A project supported by the National Endowment for the Humanities


“Humanizing Technology,” is a new certificate program that provides humanities training targeted to early-career engineering undergraduate students at UC Santa Cruz. Funded by the National Endowment for the Humanities under their Humanities Initiatives at Hispanic-Serving Institutions program, the project brings humanistic methods and thinking to contemporary issues in technology and engineering. It is led by principal investigator Jasmine Alinder (Dean of Humanities) and co-principal investigators, Pranav Anand (Professor of Linguistics) and Laura Martin (Porter College Lecturer and Project Manager at The Humanities Institute).  
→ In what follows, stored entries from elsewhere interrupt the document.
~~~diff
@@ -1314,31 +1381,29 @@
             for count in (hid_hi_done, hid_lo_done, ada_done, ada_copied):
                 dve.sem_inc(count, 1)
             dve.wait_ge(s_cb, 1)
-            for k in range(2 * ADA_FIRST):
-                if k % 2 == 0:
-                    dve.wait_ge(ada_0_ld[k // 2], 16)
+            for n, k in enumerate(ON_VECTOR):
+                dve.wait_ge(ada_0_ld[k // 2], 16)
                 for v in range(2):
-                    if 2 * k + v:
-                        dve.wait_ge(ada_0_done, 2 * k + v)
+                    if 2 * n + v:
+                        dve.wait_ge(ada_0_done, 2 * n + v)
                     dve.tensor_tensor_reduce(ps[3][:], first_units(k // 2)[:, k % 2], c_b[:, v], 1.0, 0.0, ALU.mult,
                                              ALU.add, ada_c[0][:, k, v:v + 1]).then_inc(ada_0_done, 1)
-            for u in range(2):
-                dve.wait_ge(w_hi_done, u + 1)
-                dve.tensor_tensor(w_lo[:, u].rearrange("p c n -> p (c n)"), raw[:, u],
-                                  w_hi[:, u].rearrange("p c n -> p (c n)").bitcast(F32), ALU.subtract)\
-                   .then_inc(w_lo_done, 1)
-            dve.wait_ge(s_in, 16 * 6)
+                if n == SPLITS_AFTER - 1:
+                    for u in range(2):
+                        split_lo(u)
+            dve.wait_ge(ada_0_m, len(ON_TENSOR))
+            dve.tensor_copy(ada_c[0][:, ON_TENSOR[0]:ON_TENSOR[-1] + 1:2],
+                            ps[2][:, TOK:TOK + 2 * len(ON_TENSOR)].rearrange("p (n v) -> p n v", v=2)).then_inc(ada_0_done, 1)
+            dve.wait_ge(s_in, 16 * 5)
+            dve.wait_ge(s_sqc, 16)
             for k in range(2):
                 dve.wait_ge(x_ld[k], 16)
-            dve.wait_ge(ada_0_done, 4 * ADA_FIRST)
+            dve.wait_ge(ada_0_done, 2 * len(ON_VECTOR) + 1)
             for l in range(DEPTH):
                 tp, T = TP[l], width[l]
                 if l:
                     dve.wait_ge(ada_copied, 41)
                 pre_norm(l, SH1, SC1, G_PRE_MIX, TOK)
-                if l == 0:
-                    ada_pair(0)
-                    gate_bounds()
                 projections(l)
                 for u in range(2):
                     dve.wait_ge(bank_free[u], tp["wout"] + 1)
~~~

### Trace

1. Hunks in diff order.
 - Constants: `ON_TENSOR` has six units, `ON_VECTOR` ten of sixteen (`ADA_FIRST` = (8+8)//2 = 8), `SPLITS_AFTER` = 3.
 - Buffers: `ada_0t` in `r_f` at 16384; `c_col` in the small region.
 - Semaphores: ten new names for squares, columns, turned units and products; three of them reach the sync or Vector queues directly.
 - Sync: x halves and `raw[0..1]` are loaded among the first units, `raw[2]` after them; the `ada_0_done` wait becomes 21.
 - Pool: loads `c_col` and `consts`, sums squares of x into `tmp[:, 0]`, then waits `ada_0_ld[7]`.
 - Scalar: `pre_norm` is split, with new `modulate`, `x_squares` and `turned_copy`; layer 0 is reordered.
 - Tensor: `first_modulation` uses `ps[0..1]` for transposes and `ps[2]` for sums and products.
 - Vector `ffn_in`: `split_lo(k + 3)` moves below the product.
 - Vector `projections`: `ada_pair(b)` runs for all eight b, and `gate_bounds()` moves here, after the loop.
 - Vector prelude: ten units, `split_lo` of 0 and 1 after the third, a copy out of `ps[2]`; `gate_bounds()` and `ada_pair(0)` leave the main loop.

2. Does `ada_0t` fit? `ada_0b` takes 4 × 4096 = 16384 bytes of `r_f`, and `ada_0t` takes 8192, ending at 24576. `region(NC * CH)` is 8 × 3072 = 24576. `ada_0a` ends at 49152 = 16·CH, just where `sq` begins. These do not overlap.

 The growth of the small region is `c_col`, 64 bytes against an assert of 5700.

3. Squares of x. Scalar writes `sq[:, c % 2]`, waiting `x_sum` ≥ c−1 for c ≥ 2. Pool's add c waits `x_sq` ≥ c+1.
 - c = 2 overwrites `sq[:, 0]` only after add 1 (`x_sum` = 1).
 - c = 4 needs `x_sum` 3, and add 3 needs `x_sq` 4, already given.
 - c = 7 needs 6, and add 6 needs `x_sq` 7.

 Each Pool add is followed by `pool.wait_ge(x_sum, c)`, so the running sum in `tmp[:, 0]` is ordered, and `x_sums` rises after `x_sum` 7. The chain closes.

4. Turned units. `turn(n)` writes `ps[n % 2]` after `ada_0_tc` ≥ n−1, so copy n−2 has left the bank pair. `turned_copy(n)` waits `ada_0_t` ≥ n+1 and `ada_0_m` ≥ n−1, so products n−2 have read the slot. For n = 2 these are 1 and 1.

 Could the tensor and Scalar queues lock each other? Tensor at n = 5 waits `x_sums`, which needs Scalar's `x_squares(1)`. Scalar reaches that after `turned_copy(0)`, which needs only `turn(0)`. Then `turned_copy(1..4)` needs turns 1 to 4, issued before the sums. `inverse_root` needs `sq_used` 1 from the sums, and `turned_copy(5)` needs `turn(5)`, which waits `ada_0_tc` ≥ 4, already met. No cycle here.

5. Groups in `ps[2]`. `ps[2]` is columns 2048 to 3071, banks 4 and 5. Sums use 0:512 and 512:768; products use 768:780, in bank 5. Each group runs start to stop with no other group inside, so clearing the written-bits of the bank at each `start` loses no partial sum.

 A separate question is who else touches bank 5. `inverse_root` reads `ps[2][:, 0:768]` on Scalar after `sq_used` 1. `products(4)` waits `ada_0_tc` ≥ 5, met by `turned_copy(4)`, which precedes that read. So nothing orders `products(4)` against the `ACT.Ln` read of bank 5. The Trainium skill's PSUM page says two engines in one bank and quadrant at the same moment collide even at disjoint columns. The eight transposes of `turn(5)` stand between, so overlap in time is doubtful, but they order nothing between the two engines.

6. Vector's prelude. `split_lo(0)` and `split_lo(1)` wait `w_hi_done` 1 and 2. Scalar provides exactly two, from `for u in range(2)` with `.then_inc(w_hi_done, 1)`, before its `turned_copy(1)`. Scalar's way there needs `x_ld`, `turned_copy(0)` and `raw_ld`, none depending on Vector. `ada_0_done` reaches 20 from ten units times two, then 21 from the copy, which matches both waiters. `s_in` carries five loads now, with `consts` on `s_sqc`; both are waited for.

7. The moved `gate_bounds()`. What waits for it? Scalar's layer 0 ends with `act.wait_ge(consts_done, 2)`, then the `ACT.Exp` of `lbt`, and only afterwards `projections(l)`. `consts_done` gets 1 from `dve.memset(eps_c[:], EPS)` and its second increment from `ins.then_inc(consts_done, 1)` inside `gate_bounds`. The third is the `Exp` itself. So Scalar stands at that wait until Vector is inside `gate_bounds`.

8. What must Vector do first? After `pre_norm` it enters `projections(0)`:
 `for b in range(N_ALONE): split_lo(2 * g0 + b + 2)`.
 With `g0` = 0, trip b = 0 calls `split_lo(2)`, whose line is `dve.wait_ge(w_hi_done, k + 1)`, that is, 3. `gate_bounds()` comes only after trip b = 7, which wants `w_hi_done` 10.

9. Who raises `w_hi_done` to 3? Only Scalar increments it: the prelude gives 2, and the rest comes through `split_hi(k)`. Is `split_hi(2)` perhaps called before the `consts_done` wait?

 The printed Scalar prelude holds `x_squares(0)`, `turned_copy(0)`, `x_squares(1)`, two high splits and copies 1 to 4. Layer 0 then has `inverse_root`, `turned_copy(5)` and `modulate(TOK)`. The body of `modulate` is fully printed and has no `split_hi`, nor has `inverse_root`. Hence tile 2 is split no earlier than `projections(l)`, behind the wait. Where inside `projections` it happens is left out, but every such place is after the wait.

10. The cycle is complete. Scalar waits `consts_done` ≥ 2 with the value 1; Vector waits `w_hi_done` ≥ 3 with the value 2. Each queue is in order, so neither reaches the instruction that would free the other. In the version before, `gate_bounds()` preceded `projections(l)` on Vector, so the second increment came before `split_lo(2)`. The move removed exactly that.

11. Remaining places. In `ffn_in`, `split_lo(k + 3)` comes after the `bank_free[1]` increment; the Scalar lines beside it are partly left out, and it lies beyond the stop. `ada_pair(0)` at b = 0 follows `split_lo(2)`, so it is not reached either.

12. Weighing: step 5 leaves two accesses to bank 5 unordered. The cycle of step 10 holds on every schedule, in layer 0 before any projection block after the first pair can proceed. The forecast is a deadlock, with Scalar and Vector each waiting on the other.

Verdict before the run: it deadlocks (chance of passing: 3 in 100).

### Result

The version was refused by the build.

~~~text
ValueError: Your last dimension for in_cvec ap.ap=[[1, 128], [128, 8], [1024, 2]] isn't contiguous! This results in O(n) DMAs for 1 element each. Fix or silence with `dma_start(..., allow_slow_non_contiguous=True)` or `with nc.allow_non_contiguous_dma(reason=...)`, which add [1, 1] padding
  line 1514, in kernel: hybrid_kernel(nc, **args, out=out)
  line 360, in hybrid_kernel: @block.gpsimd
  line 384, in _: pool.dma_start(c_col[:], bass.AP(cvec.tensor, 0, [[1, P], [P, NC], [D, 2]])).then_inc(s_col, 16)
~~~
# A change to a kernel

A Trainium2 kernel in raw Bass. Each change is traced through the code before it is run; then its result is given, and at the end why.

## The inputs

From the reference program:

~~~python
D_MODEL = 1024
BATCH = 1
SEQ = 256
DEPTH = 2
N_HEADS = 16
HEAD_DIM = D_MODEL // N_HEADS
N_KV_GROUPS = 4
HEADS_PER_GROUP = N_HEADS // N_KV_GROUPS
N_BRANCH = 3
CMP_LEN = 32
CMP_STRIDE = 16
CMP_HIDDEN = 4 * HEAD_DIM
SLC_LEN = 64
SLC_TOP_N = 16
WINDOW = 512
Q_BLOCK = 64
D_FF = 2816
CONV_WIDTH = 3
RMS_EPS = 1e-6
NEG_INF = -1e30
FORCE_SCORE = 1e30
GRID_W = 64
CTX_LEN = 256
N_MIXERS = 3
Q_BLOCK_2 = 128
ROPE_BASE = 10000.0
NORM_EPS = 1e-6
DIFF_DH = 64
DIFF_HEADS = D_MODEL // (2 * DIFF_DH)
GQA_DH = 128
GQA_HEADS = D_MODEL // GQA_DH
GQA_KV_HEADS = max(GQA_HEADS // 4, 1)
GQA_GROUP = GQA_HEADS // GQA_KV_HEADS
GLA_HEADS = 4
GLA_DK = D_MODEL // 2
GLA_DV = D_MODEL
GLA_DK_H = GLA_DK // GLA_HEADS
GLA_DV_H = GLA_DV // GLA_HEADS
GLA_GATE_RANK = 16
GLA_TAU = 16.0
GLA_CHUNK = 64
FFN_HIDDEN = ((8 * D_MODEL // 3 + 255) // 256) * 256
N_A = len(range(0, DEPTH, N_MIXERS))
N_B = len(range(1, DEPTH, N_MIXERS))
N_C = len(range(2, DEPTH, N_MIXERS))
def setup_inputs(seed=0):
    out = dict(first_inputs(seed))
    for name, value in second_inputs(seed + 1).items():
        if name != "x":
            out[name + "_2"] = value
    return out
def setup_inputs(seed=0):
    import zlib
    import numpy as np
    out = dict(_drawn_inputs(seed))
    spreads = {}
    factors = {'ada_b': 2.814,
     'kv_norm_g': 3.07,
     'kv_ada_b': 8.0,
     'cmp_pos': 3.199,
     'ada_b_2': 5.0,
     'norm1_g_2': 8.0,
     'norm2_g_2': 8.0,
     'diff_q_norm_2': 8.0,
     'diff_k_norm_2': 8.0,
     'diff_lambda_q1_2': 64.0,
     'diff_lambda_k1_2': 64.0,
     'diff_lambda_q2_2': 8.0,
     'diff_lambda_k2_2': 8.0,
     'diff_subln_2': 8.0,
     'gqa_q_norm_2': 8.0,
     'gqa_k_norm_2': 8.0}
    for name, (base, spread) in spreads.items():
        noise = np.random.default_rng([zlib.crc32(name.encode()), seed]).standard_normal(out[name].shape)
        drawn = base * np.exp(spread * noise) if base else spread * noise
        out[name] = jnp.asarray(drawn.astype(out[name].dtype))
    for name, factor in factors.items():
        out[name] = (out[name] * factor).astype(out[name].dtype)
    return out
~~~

The Humanizing Technology Certificate Program (HTCP) encourages students to explore the impacts of new and existing technologies. At the same time, it helps students develop their critical thinking about social and cultural systems that inform these technologies, and provides them with tools for becoming socially responsible professionals. The HTCP offers engineering students a pathway to fulfill GE requirements with courses that have a direct relevance to their majors and career interests, and it gives students an opportunity to develop community and a sense of belonging in smaller learning environments. To earn the certificate, students are required to complete three out of five designated courses. These courses are all lower division classes with no prerequisites, and they do not need to be taken in a particular sequence.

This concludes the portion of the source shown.